What you have to do » Say how many of the lines below include the word "upto", and write nothing else.

Supplied data »
⁂
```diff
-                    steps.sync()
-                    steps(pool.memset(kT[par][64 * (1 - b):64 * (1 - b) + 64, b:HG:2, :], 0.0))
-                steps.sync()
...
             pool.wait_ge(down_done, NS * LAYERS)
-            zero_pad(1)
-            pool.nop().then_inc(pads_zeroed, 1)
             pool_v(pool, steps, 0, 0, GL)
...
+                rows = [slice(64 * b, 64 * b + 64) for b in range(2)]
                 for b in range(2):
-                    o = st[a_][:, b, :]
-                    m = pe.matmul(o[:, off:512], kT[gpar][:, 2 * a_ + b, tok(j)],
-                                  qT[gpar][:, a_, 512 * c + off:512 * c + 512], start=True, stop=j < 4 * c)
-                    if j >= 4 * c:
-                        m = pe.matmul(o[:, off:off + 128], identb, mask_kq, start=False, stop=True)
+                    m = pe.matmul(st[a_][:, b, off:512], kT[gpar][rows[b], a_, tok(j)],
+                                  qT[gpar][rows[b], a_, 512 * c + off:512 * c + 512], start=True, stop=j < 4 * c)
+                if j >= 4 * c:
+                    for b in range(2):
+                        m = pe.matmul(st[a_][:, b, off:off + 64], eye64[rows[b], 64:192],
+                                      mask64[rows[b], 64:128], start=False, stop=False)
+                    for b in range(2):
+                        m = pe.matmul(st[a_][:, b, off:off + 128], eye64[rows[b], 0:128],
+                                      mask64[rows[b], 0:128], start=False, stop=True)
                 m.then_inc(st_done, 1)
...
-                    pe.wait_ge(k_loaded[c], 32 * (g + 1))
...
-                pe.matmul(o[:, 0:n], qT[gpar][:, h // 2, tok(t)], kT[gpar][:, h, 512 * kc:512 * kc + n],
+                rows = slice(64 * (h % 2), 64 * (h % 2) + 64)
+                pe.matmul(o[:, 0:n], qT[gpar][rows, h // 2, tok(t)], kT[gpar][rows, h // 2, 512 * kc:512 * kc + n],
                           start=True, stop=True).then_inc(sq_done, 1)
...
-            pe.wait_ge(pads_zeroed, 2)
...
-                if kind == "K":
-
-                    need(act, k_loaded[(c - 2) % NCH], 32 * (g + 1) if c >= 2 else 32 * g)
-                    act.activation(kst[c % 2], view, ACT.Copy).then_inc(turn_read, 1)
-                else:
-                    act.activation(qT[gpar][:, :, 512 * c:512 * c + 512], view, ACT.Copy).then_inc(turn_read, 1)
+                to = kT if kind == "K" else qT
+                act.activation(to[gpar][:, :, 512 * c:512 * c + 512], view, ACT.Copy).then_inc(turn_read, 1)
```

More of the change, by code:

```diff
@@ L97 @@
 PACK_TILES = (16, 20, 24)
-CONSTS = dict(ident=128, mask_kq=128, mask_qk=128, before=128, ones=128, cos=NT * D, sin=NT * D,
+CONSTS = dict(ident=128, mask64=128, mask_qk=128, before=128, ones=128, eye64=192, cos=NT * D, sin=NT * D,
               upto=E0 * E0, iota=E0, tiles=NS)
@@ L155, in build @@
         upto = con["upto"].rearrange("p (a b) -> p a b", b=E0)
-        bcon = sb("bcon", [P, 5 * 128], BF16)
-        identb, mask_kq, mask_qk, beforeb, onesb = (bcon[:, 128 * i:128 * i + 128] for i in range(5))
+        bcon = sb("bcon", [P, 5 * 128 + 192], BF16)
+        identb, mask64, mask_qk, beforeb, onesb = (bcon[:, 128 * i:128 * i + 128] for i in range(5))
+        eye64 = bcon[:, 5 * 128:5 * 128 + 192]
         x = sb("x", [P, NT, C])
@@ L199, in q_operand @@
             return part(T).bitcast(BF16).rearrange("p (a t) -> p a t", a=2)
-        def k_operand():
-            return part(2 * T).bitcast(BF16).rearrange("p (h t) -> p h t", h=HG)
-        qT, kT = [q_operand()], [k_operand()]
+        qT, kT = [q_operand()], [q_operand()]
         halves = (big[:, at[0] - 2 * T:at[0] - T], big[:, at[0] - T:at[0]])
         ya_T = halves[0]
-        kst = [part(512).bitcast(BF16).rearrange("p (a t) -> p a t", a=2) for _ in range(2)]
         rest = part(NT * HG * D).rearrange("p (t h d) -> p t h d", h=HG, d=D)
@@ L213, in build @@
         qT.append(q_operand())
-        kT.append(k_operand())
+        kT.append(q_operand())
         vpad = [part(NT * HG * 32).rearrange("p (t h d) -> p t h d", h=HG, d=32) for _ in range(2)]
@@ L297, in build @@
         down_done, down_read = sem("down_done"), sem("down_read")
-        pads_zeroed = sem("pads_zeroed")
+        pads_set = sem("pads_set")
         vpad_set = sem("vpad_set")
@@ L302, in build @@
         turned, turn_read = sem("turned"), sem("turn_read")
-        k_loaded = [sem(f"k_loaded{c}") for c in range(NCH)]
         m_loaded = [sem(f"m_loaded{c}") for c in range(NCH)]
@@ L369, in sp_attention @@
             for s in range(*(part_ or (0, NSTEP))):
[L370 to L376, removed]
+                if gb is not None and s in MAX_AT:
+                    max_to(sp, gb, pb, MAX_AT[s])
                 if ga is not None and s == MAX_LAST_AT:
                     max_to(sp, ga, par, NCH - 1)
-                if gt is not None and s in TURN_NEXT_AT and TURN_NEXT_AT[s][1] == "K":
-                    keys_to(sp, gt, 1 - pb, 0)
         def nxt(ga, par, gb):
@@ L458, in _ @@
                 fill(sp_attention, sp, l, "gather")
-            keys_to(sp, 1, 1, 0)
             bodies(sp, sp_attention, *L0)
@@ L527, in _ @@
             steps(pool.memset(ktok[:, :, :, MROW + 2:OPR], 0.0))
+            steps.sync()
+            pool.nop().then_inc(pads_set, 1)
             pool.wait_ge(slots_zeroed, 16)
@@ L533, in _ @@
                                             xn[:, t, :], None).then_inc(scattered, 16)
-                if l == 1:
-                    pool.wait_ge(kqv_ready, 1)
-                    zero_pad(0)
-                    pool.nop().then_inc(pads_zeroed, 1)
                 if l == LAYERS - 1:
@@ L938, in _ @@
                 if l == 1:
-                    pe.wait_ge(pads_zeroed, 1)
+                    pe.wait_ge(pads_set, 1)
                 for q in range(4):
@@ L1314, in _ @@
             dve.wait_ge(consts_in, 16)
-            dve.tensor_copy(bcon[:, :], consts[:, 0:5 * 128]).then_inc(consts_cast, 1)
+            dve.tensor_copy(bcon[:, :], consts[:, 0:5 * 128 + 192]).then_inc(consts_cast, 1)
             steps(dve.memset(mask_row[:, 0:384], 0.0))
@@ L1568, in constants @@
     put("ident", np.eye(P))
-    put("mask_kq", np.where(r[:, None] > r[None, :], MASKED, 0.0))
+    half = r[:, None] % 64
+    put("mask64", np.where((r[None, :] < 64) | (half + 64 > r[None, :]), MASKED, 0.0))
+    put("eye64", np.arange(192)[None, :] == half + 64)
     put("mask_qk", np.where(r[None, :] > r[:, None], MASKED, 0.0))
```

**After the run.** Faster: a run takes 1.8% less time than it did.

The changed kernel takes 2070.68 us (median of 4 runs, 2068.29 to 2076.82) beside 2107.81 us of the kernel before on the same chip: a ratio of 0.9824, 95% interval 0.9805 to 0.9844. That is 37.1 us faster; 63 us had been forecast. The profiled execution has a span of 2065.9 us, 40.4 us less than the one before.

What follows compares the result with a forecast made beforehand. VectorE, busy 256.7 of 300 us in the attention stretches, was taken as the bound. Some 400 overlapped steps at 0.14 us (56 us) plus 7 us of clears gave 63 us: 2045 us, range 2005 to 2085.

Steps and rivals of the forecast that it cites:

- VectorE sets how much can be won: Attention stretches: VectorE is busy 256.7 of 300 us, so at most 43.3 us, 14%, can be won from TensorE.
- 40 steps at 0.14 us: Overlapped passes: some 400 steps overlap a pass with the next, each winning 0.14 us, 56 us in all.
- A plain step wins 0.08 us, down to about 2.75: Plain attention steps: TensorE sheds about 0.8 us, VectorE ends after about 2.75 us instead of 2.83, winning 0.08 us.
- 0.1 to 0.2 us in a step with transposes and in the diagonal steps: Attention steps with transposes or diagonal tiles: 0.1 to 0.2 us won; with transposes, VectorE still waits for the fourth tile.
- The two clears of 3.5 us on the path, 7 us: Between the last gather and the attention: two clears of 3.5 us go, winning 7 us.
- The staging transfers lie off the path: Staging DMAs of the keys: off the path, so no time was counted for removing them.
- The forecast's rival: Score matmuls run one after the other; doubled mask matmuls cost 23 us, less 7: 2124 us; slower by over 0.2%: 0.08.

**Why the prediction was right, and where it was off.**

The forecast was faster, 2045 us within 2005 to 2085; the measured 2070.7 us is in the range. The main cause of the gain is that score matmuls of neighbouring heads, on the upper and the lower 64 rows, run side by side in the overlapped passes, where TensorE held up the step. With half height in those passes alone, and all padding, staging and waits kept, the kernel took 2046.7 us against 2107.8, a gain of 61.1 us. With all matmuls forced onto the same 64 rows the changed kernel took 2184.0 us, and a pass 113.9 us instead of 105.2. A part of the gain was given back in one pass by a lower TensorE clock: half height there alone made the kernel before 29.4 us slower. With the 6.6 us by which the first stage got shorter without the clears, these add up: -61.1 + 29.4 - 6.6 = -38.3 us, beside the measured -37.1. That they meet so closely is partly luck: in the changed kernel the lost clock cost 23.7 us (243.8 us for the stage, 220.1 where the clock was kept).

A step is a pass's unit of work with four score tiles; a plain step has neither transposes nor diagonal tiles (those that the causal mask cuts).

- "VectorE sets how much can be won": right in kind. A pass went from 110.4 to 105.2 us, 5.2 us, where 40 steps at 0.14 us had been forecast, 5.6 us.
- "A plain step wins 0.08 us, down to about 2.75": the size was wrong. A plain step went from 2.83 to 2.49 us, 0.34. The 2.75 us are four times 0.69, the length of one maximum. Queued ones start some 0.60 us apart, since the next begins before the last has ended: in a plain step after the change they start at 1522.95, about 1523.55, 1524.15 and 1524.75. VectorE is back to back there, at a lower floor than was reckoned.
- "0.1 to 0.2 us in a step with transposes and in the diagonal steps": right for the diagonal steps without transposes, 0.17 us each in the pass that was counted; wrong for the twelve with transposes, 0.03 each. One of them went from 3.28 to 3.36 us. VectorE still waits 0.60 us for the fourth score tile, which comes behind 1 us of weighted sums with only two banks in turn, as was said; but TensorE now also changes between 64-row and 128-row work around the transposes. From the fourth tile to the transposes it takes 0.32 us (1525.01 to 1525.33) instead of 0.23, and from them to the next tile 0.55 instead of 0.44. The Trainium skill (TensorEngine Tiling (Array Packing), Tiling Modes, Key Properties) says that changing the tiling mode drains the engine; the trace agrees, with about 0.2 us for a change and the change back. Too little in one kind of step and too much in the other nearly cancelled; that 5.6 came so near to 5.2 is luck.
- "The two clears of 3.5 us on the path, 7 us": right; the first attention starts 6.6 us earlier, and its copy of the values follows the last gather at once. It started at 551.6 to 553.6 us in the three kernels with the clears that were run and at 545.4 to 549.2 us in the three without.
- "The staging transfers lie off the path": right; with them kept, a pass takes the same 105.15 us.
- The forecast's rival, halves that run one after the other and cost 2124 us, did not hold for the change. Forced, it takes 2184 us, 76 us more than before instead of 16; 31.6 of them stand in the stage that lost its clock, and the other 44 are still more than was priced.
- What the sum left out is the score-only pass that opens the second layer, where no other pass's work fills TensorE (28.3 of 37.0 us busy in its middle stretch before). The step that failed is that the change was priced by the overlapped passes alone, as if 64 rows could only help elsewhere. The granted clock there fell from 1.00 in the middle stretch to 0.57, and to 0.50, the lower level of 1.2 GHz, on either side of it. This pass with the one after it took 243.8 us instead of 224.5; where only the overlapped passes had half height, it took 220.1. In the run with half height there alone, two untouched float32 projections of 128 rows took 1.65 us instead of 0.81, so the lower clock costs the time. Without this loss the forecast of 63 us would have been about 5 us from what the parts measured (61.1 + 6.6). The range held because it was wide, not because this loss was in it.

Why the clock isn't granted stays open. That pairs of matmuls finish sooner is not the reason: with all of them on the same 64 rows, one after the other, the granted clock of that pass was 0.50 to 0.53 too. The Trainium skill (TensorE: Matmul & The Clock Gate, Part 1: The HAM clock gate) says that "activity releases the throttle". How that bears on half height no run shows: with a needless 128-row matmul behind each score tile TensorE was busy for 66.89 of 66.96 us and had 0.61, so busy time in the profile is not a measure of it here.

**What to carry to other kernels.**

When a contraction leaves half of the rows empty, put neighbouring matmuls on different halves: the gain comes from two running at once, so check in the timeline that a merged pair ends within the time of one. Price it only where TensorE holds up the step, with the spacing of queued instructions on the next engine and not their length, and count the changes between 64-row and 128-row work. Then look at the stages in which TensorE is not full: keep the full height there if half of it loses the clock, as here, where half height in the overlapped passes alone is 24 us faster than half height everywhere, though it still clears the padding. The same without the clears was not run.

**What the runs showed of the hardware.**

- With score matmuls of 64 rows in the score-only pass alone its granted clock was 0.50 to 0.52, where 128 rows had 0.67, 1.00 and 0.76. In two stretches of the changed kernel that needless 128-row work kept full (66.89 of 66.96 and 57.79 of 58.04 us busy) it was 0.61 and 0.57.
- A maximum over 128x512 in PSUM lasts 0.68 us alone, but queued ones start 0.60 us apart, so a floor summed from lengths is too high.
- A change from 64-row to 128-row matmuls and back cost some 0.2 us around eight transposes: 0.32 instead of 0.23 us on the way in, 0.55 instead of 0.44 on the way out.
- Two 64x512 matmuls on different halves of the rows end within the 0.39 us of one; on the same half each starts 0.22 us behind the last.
⁂
Response to this task » 2